_PROBLEM DETAILS:_ Look below for the line that contains "scratch moves from", then copy it and each following line exactly, through and including the line that contains "3. Are bytes".

_DATA EXTRACT:_
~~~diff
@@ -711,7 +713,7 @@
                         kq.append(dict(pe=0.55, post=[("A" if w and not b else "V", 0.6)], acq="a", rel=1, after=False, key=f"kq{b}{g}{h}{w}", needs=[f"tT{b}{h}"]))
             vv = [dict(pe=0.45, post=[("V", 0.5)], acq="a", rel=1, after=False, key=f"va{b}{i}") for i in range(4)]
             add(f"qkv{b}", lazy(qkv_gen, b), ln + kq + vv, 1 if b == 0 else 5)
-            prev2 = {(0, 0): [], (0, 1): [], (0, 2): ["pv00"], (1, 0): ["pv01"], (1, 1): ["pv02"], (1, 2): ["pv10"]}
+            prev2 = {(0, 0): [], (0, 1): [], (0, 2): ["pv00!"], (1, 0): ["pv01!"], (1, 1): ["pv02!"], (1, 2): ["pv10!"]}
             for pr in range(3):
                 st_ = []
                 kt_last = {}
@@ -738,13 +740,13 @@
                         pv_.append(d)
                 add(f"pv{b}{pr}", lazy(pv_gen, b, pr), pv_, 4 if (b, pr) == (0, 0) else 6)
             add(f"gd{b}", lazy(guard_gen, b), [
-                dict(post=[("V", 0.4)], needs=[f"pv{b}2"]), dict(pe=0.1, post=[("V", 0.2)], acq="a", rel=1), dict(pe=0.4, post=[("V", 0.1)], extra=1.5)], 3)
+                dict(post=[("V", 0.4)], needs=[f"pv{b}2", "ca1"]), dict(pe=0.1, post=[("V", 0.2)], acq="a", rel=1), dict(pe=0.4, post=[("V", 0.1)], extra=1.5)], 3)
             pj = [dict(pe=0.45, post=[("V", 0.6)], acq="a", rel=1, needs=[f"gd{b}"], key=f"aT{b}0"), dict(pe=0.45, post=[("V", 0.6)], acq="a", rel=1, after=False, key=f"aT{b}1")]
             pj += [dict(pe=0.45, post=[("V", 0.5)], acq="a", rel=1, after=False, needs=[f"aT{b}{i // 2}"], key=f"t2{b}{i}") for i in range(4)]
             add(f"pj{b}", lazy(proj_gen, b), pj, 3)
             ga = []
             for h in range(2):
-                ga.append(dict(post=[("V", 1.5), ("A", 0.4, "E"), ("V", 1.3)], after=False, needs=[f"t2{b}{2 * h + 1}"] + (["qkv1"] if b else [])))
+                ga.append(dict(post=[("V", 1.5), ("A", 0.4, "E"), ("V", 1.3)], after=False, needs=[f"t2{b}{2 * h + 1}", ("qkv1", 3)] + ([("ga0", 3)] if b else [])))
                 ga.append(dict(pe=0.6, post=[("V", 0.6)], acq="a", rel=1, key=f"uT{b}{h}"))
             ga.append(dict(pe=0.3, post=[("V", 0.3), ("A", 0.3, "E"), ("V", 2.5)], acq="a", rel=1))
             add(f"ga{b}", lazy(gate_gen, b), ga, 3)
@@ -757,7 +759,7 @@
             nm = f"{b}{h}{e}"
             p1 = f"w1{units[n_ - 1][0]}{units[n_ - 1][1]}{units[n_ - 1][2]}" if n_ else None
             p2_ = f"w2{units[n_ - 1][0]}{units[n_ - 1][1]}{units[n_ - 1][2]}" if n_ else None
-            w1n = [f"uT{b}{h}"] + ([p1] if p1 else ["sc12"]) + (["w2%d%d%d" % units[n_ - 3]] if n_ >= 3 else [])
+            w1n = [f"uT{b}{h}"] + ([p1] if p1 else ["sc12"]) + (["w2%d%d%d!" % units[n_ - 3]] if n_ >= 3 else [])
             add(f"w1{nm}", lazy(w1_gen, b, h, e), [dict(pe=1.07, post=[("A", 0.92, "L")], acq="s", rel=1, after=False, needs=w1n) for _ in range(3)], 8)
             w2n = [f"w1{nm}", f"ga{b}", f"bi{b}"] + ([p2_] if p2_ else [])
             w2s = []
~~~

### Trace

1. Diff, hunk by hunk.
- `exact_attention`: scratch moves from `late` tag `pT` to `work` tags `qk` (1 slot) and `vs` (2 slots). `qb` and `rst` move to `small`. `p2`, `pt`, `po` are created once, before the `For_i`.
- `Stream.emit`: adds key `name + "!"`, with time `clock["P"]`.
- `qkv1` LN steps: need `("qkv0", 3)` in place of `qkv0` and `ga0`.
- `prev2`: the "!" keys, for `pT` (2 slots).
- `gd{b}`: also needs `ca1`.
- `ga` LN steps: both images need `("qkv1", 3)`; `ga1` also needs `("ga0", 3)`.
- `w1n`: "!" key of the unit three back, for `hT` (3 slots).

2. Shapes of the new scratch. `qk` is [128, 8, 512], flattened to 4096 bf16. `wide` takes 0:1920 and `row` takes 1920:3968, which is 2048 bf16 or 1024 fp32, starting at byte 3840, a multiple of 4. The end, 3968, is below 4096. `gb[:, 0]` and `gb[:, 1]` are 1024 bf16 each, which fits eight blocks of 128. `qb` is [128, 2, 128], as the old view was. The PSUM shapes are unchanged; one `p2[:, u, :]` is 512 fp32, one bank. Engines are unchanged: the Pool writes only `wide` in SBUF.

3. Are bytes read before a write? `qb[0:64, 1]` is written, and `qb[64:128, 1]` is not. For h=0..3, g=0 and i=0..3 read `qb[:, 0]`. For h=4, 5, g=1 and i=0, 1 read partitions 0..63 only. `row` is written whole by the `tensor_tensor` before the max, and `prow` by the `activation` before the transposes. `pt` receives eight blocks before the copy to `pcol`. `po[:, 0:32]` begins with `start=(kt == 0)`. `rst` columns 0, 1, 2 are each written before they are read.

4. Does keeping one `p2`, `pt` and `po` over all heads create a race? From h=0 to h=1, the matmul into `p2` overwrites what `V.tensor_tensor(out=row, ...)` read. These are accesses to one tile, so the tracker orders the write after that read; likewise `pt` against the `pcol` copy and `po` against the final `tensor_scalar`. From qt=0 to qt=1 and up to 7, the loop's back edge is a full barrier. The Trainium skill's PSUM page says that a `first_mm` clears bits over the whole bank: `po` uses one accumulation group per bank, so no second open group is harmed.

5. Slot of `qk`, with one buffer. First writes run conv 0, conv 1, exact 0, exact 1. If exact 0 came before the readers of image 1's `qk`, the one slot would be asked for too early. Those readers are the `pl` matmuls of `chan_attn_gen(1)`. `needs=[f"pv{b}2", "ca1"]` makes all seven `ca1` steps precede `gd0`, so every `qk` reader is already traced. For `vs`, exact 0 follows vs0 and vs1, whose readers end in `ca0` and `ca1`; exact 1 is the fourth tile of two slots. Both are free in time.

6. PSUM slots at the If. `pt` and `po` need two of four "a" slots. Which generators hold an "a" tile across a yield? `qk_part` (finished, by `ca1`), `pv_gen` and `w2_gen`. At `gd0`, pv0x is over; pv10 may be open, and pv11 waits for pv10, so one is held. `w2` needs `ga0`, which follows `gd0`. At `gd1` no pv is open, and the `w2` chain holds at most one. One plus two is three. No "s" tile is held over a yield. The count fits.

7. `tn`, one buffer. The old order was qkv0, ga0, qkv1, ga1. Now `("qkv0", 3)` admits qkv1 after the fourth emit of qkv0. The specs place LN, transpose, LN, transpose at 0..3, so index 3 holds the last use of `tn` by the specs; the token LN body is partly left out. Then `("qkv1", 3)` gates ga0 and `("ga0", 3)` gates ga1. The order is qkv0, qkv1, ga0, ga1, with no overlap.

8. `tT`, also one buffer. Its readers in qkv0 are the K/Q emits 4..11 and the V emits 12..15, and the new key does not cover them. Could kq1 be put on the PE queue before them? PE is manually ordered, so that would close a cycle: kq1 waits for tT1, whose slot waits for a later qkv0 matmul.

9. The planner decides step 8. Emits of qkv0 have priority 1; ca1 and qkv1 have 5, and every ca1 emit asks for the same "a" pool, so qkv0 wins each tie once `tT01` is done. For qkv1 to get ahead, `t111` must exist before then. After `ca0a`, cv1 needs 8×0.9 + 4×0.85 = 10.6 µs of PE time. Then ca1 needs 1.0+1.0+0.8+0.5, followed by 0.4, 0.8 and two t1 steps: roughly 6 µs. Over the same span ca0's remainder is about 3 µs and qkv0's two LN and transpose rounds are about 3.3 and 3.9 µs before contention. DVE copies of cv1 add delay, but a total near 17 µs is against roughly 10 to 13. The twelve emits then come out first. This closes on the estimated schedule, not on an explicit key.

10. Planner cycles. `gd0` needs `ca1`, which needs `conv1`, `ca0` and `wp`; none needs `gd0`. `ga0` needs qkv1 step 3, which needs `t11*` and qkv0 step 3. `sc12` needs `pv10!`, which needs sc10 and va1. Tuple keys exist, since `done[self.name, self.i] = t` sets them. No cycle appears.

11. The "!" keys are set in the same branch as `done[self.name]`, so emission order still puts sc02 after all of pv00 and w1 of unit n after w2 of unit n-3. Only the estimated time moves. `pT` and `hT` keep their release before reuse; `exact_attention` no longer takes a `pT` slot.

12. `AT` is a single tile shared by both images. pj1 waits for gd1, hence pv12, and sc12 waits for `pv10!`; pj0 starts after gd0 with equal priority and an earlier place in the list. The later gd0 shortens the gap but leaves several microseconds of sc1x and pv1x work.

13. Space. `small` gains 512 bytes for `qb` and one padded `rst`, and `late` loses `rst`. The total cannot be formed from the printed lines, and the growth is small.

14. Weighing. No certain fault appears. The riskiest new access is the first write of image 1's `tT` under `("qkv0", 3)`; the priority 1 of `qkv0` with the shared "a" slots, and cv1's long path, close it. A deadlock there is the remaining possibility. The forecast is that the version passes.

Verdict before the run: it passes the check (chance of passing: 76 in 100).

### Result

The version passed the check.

_TASK SOLUTION:_
- `exact_attention`: scratch moves from `late` tag `pT` to `work` tags `qk` (1 slot) and `vs` (2 slots). `qb` and `rst` move to `small`. `p2`, `pt`, `po` are created once, before the `For_i`.
- `Stream.emit`: adds key `name + "!"`, with time `clock["P"]`.
- `qkv1` LN steps: need `("qkv0", 3)` in place of `qkv0` and `ga0`.
- `prev2`: the "!" keys, for `pT` (2 slots).
- `gd{b}`: also needs `ca1`.
- `ga` LN steps: both images need `("qkv1", 3)`; `ga1` also needs `("ga0", 3)`.
- `w1n`: "!" key of the unit three back, for `hT` (3 slots).

2. Shapes of the new scratch. `qk` is [128, 8, 512], flattened to 4096 bf16. `wide` takes 0:1920 and `row` takes 1920:3968, which is 2048 bf16 or 1024 fp32, starting at byte 3840, a multiple of 4. The end, 3968, is below 4096. `gb[:, 0]` and `gb[:, 1]` are 1024 bf16 each, which fits eight blocks of 128. `qb` is [128, 2, 128], as the old view was. The PSUM shapes are unchanged; one `p2[:, u, :]` is 512 fp32, one bank. Engines are unchanged: the Pool writes only `wide` in SBUF.

3. Are bytes read before a write? `qb[0:64, 1]` is written, and `qb[64:128, 1]` is not. For h=0..3, g=0 and i=0..3 read `qb[:, 0]`. For h=4, 5, g=1 and i=0, 1 read partitions 0..63 only. `row` is written whole by the `tensor_tensor` before the max, and `prow` by the `activation` before the transposes. `pt` receives eight blocks before the copy to `pcol`. `po[:, 0:32]` begins with `start=(kt == 0)`. `rst` columns 0, 1, 2 are each written before they are read.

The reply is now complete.